Hampton asked committee co-chairs Sen. Julie Kushner (D-Danbury) and Rep. Robyn Porter (D-New Haven) and ranking members Sen. Craig Miner (R-Litchfield) and Rep. Joe Poletta (R-Watertown) to take up legislation.
“While I appreciate the merits and goals of the program, I believe these changes would help to make paid FMLA more workable, especially for small businesses,” he wrote.
“The proposed changes should include making it optional for companies with 30 or less employees, reinstate the time of service requirement to qualify for benefits, cap repeated usage of the program at 35 weeks over five years, and require intermittent leave be taken in full day increments.”
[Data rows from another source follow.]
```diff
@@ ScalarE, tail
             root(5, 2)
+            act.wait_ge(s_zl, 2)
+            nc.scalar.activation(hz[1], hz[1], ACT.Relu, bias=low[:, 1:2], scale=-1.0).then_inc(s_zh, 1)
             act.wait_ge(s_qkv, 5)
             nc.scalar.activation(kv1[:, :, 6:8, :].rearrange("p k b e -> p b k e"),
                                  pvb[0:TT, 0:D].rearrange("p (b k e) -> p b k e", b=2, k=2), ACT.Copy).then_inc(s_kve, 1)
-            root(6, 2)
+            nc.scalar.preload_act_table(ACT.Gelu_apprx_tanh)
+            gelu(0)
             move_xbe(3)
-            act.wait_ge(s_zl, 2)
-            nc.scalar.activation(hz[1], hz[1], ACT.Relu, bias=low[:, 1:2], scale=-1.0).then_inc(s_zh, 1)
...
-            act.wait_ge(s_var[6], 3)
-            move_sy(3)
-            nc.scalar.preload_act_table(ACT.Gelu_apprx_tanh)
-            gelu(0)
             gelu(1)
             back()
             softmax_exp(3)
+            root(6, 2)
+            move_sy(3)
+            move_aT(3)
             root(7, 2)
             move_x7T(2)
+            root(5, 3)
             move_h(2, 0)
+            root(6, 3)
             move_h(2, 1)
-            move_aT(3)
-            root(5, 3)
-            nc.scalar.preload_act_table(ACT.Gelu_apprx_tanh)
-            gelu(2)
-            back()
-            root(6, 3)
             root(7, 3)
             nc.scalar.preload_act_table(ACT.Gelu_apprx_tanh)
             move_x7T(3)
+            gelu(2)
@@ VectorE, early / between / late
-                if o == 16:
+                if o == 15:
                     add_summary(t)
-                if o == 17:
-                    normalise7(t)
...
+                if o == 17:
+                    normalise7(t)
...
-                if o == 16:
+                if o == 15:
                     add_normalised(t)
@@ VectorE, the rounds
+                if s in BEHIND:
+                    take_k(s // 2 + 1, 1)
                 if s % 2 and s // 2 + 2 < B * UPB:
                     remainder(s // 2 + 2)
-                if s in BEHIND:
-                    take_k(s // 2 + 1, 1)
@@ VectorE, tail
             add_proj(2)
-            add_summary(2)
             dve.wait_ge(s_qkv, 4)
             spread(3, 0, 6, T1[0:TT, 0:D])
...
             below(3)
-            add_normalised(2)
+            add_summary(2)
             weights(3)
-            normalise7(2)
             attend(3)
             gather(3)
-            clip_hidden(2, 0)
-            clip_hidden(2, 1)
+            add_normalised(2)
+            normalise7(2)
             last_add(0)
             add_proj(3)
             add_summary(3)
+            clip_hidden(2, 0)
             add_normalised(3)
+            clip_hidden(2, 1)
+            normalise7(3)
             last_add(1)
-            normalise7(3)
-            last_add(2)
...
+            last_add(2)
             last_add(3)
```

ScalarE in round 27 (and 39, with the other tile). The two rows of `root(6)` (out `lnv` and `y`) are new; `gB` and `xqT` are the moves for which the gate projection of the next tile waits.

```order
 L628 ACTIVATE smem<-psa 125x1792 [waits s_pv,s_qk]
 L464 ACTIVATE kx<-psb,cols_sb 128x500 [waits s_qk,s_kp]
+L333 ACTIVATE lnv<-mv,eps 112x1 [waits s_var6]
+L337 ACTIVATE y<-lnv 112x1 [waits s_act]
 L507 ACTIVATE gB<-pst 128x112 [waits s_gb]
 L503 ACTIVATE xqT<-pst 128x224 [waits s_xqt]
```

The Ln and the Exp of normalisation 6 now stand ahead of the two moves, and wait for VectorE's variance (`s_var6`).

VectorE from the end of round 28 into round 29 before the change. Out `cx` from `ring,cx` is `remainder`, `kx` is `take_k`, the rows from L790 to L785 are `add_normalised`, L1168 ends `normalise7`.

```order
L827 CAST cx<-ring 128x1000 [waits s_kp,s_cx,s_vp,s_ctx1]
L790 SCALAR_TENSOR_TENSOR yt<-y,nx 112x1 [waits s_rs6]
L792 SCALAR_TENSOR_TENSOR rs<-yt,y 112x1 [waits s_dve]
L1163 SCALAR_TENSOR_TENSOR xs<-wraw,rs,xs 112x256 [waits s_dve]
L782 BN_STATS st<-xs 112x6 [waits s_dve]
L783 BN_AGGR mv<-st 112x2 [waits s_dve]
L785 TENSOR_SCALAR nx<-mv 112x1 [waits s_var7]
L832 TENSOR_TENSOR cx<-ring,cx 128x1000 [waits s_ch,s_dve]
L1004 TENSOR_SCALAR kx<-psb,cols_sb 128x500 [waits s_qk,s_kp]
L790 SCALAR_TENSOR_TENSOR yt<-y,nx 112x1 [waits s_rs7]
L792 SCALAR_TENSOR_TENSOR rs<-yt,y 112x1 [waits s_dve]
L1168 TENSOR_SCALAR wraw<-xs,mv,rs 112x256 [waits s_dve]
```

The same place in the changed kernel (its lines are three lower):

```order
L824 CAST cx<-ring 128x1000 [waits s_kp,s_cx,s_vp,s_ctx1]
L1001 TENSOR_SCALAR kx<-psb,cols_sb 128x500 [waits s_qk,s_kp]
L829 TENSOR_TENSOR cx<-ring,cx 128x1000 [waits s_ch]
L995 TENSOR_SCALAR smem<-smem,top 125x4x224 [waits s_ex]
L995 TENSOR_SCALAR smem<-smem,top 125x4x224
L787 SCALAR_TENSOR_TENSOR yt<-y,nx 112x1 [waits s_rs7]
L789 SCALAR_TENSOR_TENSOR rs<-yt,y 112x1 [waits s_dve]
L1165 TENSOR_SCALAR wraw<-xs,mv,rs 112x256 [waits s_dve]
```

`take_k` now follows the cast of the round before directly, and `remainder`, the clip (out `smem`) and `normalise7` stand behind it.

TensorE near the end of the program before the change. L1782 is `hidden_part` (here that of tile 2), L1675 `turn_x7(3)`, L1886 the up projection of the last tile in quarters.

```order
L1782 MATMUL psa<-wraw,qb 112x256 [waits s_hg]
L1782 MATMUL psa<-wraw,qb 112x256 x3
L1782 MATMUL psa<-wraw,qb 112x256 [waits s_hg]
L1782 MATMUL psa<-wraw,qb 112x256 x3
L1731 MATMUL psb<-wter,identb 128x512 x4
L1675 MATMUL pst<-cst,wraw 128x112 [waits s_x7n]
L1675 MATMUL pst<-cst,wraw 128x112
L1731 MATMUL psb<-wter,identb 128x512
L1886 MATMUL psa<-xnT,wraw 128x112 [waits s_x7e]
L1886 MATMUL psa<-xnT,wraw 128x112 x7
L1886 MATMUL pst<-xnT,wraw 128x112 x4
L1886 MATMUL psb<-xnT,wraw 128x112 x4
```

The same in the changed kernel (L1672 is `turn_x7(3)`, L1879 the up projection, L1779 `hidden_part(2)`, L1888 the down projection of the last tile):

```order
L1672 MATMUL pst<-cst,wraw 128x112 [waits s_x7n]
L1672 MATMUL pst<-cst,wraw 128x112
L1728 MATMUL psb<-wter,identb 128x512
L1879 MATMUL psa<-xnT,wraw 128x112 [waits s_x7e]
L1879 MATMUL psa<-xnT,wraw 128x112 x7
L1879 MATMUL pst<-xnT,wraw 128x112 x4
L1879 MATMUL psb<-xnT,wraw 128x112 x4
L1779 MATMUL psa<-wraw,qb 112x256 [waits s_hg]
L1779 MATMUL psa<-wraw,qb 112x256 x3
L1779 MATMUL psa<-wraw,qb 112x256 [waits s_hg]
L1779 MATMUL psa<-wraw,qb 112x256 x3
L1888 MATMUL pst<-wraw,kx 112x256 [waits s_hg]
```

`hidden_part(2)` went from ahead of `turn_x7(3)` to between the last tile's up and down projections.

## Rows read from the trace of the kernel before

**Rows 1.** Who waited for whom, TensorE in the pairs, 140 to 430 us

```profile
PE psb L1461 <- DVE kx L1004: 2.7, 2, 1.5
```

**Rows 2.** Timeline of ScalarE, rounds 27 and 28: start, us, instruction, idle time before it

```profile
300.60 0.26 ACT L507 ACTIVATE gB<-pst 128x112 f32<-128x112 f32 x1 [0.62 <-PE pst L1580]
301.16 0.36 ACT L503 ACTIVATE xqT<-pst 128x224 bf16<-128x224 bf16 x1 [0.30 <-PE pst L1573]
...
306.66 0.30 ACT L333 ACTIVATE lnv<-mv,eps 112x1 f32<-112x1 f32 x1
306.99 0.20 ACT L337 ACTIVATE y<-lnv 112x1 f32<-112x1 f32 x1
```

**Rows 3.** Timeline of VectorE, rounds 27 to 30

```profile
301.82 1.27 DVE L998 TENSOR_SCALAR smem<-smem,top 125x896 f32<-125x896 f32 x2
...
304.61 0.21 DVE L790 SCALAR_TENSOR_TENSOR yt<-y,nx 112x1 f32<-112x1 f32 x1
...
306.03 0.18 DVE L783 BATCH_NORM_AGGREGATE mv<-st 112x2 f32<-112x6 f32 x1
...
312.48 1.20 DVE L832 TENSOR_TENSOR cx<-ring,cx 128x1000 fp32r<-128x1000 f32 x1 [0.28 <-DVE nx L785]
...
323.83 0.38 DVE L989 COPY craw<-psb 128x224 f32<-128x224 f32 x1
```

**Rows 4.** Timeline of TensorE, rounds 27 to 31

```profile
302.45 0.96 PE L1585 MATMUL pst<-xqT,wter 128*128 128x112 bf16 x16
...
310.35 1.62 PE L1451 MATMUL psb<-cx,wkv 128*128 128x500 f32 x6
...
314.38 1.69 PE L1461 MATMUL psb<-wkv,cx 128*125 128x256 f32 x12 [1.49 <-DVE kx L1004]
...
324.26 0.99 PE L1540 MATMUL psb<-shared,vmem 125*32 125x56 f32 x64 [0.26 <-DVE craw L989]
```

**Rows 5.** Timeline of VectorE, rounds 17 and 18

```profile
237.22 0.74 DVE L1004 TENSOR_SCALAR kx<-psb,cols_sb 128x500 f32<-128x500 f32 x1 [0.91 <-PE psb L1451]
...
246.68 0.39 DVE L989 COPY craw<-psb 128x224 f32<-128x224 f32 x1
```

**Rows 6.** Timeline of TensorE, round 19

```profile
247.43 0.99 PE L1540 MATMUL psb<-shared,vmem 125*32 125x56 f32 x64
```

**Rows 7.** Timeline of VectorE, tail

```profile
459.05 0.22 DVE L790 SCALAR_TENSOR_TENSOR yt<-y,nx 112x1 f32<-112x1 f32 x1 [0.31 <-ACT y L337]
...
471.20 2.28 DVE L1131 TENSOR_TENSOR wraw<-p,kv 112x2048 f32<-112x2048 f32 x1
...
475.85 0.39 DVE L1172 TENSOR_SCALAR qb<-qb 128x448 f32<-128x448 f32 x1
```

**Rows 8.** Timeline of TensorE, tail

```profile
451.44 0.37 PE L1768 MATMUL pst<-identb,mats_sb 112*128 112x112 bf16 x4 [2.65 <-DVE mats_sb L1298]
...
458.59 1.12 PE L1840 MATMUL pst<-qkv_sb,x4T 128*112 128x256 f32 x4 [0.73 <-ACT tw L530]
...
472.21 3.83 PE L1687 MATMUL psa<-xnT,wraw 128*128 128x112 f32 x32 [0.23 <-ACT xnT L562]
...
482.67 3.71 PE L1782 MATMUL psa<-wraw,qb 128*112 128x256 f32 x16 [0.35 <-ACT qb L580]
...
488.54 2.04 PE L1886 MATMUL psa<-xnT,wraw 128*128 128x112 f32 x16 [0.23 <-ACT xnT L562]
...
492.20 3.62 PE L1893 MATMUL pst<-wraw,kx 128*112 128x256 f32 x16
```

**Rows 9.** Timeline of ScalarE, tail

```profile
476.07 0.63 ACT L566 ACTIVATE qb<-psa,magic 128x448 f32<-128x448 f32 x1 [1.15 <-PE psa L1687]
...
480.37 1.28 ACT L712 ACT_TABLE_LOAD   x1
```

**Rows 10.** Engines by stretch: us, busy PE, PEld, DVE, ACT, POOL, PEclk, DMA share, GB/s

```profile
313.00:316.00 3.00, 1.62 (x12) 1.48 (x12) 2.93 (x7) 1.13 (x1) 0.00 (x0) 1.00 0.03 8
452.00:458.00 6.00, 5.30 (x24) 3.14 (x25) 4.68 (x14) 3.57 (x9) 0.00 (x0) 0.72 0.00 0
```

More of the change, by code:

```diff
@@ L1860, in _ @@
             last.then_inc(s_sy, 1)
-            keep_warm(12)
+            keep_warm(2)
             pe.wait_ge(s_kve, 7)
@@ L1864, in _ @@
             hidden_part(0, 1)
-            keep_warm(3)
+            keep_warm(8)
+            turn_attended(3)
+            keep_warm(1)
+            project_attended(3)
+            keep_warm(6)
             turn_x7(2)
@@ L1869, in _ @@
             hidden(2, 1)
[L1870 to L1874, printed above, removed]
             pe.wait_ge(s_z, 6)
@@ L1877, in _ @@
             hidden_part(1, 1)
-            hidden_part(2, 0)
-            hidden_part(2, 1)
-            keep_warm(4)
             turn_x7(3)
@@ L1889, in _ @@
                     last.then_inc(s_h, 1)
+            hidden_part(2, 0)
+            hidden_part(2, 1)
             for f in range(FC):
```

The General Assembly passed far-reaching paid FMLA legislation last year, creating the richest benefits of any leave program in the country.
The mandate applies to all private sector businesses with as few as one employee.
From Jan. 1, 2021, the wages of all employees in the state—excluding unionized state or municipal workers—will be taxed to fund the program.
After Jan. 1, 2022, workers will be eligible to take 12 to 16 weeks of paid leave to care for their own or extended family members’ illnesses or injuries.
Small Business ‘Relief’
CBIA’s Eric Gjede welcomed Hampton’s letter, saying it reflected the broader sentiment of the state’s small business community over the mandate.
“The 2019 legislative session was a tough one for small businesses as these one-size-fits-all mandates like paid FMLA make it extremely difficult for them to compete,” Gjede said.
“Small businesses are operating in an increasingly difficult environment and they really need the legislature to provide some relief.
“We urge Sen. Kushner and Rep. Porter to listen to these concerns and raise a bill before the committee that addresses these issues through common sense reforms.”
Hampton made his request to committee leadership as individual lawmakers can only introduce budget-related bills during even-numbered session years.
The deadline for the Labor Committee to raise bills is February 20.